Common Misconceptions about the BPO Industry in the Philippines
Updated: Nov 1
Business Process Outsourcing (BPO) is one of the Philippines’ fastest-growing industries. Due to the millions of Filipinos working in the BPO industry, the Philippine government advised that “the BPO industry be regarded as a priority by the Philippine Development Plan as essential to the country’s ten high priority development areas.”
This high consideration does not occur overnight, though.
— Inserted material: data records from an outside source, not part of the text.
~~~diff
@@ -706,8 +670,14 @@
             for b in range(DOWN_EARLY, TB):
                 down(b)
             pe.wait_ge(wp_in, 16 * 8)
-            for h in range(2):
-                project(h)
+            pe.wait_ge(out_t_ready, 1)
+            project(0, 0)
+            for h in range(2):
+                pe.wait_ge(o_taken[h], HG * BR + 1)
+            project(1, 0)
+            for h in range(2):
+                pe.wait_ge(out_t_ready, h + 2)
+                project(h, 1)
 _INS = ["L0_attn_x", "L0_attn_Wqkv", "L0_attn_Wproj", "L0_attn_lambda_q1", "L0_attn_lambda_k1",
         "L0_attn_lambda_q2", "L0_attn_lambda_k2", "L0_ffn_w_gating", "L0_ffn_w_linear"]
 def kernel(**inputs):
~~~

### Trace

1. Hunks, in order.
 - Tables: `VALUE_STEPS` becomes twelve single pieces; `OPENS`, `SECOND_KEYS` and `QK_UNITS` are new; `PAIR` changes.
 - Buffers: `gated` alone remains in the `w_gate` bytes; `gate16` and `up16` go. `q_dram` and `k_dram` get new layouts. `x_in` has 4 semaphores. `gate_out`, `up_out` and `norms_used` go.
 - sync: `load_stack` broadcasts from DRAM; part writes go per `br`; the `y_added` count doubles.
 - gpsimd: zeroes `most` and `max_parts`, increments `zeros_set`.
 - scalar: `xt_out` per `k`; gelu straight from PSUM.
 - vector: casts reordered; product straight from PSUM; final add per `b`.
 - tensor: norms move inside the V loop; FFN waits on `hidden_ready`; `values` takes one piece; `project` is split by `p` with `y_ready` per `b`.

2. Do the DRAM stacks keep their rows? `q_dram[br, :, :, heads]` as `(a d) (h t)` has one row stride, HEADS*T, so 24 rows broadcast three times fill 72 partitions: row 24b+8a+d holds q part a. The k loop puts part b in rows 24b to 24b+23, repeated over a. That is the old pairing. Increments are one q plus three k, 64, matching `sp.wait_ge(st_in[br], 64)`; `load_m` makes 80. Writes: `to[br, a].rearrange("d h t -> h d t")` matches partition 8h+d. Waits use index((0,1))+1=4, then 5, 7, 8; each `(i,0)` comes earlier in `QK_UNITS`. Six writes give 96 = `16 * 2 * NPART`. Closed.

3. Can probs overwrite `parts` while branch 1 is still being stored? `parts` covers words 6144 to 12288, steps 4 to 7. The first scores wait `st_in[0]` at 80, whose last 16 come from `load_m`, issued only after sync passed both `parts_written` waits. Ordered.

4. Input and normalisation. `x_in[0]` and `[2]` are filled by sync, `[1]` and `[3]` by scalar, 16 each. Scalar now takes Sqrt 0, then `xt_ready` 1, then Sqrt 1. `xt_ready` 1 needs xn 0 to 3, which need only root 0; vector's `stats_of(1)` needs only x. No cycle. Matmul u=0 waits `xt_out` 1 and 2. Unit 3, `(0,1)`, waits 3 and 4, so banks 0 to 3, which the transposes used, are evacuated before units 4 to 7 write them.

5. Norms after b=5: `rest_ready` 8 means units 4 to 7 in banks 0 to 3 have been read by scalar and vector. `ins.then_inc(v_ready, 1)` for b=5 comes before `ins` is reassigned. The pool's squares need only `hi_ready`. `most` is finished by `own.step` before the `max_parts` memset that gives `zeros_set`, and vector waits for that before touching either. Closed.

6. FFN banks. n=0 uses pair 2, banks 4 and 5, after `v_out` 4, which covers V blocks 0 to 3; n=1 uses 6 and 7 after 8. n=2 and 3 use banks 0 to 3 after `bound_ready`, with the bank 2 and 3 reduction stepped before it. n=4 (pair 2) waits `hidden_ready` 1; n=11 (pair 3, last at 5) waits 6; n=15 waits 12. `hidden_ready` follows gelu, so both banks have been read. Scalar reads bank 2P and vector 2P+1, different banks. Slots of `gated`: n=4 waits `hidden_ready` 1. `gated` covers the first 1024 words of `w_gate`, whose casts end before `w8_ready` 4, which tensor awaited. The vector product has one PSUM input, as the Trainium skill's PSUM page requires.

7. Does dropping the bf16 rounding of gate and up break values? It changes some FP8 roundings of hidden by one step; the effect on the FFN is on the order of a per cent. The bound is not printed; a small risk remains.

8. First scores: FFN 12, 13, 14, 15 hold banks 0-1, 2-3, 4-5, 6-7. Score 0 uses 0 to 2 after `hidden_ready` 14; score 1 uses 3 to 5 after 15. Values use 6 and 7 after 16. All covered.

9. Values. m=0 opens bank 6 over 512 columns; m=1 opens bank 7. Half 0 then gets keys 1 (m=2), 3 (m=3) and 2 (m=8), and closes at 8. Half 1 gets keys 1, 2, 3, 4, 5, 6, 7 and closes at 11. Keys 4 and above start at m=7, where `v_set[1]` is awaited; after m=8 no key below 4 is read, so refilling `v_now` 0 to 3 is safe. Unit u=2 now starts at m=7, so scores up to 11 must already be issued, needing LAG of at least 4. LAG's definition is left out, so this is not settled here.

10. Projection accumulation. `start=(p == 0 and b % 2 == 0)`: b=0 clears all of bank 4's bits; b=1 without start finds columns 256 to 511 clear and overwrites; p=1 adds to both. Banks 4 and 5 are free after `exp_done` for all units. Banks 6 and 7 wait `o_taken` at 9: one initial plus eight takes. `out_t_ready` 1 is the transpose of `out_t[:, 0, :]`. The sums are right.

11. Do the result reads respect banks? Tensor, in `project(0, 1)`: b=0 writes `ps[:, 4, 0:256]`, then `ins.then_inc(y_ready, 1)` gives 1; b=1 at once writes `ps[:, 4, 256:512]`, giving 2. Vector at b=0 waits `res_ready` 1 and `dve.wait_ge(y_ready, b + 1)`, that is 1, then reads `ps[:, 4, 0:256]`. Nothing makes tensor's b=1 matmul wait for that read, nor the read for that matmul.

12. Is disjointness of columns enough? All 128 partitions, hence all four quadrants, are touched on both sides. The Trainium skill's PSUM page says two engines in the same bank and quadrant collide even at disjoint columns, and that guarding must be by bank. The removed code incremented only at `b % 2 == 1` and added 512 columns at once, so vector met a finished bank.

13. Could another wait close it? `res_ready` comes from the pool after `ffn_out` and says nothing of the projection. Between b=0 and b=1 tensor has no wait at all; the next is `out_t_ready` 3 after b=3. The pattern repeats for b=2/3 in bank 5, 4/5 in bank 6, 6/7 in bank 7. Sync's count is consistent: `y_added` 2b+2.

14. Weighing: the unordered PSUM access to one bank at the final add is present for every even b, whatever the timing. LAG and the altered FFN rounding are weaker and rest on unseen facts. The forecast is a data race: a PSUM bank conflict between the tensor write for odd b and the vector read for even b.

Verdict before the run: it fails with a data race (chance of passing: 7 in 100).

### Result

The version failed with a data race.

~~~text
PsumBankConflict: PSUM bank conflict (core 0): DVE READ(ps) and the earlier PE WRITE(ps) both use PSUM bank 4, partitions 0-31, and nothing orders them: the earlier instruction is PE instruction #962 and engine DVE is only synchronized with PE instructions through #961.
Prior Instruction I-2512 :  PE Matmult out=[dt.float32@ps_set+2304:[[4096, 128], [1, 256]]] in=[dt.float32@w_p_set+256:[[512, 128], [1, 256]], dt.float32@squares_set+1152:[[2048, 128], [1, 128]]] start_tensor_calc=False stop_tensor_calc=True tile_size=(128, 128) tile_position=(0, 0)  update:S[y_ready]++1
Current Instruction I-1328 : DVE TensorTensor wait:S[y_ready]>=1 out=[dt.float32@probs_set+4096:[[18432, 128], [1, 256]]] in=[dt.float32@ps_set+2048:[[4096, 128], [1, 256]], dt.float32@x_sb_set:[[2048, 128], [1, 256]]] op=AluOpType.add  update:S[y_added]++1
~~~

The exponential growth of the BPO industry in the Philippines takes a lot of hard work from millions of Filipinos daily.
As the BPO industry expanded over the last decade, BPO employees have also come under intense scrutiny and occasionally overzealous bullying from individuals who have decided always to dislike BPO and the people who work in it.
Here are five common and rather brutal misconceptions about the Philippine BPO industry:
1. Numerous BPO employees did not obtain a college degree.
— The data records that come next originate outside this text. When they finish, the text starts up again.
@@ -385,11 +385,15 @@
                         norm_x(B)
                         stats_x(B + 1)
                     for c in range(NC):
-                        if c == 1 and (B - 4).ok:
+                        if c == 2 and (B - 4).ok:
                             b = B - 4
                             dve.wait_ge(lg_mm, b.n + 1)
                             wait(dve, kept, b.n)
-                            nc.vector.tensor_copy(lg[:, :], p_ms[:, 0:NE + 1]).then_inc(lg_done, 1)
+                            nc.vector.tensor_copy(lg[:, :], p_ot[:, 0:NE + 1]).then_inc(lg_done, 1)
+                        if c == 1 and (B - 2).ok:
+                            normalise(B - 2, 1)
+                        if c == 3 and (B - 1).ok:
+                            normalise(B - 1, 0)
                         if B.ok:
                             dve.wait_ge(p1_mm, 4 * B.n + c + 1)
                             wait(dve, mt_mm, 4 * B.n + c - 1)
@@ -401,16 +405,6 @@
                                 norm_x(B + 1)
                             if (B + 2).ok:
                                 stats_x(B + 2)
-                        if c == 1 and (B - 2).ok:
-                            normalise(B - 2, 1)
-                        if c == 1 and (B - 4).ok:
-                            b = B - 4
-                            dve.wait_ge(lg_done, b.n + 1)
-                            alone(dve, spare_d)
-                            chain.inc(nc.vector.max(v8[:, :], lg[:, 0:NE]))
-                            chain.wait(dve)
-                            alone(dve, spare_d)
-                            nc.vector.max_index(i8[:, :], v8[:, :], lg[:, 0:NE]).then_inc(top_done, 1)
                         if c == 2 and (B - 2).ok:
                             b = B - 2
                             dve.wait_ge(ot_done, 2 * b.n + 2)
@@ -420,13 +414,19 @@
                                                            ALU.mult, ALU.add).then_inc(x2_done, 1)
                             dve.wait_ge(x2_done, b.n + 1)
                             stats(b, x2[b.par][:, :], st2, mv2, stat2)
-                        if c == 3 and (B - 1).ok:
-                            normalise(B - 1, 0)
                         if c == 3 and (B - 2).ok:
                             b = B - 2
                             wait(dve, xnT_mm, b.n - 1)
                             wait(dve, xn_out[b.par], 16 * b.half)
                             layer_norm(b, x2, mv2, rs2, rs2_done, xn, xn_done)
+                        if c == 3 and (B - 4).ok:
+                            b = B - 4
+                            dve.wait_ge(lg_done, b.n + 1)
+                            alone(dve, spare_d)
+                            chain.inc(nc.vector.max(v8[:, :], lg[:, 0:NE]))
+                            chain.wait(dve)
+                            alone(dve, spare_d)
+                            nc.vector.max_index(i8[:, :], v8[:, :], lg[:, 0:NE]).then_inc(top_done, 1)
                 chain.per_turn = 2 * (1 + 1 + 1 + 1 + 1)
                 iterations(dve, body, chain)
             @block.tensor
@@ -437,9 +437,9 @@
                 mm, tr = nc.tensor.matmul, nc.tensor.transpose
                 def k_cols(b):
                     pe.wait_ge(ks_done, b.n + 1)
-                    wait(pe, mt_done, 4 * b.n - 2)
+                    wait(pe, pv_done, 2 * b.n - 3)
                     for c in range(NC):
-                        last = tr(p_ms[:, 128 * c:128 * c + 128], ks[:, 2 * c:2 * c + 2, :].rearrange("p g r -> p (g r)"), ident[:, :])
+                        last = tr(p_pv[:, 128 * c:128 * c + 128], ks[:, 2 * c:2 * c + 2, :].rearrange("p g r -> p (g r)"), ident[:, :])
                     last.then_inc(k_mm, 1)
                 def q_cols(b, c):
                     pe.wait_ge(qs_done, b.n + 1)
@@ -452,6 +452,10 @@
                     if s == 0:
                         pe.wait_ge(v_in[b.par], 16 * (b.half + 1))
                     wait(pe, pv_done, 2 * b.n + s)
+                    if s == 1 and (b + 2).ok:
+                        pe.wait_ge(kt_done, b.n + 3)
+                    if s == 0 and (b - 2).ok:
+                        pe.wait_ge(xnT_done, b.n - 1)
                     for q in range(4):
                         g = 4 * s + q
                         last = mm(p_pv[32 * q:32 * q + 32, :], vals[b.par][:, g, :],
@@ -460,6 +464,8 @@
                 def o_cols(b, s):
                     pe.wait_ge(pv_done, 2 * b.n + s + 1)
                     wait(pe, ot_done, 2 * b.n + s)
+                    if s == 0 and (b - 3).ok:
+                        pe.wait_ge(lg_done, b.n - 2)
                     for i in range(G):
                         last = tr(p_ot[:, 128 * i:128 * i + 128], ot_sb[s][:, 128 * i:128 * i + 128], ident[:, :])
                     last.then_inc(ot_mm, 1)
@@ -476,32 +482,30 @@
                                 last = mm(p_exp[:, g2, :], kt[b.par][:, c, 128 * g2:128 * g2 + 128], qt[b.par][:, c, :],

This stems from the fact that the BPO industry is highly results-oriented. Whether a person is a college graduate or not is the least of the recruiters’ concerns.
It will not matter that you did not complete college as long as you are trustworthy, treat the job properly, and excel in your position. If you want to work in the BPO industry, skills and proficiency are the most critical factors.
Various successful leaders in the BPO industry have not finished college, yet their team members claim that working under their guardianship is a great opportunity. They are more successful and results-oriented in the BPO due to a unique sense of drive and motivation.
2. If the job is so simple, why does it pay a lot?
This is a harsh misconception because while BPO employees get paid a lot higher than regular day jobs, it does not mean their job is “easy.”
Different BPO teams handle other service delivery models – voice, chat, or back office – and not one of them is “easy.” These various service delivery methods require a handful of skills that can only be attained through hours of employee training and an investment worth thousands of dollars. Only then can BPO teams gain a chance of becoming highly successful.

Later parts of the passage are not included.